Застольная беседа кое-как продолжалась, но вечер пропал. Это было ясно каждому. Через несколько минут гости начнут поглядывать на часы и бор мотать что-то о няньках. Пальто будут поданы, и мы будем стоять в передней, повторяя «до свидания» снова и снова, пока гости спустятся по лестнице. Я уберу со стола, а Хью помоет посуду, ни один из нас не заговорит, и мы оба будем гадать, не настал ли этот самый момент. «Я слышал, ребята, вы расстались из-за пластиковой руки», – скажут люди, и я снова испытаю прилив ярости. Спор будет продолжаться, пока один из нас не умрет, и даже тогда война не закончится. Если мне суждено уйти первым, надпись на моей надгробной плите будет гласить: «Это была резина». А он, наверное, займет соседний участок и закажет себе плиту побольше с надписью: «Нет, это был пластик».
Живому ли, мертвому, мне не найти покоя, и поэтому я сдаюсь, как приходится сдаваться тем, кто полностью зависим от другого. В последующие недели я представлю себе, как эта рука машет на прощанье или ловит такси – словом, занимается своими делами, как я занимаюсь своими. Хью спросит, почему я улыбаюсь, и я отвечу: «Да так просто», – и больше ничего объяснять не стану.

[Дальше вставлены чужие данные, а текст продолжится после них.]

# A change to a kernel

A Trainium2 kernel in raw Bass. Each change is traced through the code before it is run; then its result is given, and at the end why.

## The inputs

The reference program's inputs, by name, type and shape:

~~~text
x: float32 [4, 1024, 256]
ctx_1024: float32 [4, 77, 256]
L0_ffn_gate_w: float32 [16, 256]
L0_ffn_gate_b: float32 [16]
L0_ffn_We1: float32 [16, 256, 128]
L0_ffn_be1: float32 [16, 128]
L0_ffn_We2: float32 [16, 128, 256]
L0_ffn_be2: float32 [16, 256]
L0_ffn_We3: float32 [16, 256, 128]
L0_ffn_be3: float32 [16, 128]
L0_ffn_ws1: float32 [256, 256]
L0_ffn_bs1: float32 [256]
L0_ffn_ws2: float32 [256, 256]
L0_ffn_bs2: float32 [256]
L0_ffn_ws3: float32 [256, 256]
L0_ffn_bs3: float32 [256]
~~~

Глава 21. Маленький Эйнштейн
Мы с мамой сидели на пляже, втирали масло друг другу в спину и гадали, кто первый в нашей семье за ведет детей. «Я думаю, Лиза», – сказал я. Дело было в начале 1970-х. Лизе было лет четырнадцать, и, хотя особых материнских чувств у нее не наблюдалось, она любила все делать по порядку. Закончив колледж, следовало выйти замуж, а после замужества следовало завести ребенка. «Попомни мои слова, – продолжал я, – к двадцати шести годам у Лизы будет… – тройка крабов подбиралась к брошенному бутерброду, и я усмотрел в этом знак судьбы, – у Лизы будет трое детей».
Это звучало очень пророчески, но мама отмахнулась. «Нет, – сказала она, – первой будет Гретхен». Она, прищурясь, посмотрела на свою вторую дочку. Гретхен стояла на берегу и бросала кусочки мяса стае чаек. «У нее на бедрах написано. Сначала Гретхен, за ней Лиза, а потом Тиффани». «А Эми?» – спросил я.
Мама на мгновение задумалась. «У Эми не будет ребенка, – сказала она. – У Эми будет обезьянка».
Себя я в пророчество о детях не включил, поскольку не представлял себе, что наступит день, когда гомосексуалисты смогут создавать настоящие семьи, усыновляя детей или пользуясь чьей-нибудь взятой напрокат утробой. Я не включил и своего брата, поскольку всякий раз, когда я его видел, он что-нибудь ломал, не случайно, а нарочно, радостно. Он своего ребенка расчленит, искренне веря, что потом соберет его обратно, а потом что-то подвернется – фильм о карате, пара дюжин лепешек, – и ребенок будет забыт.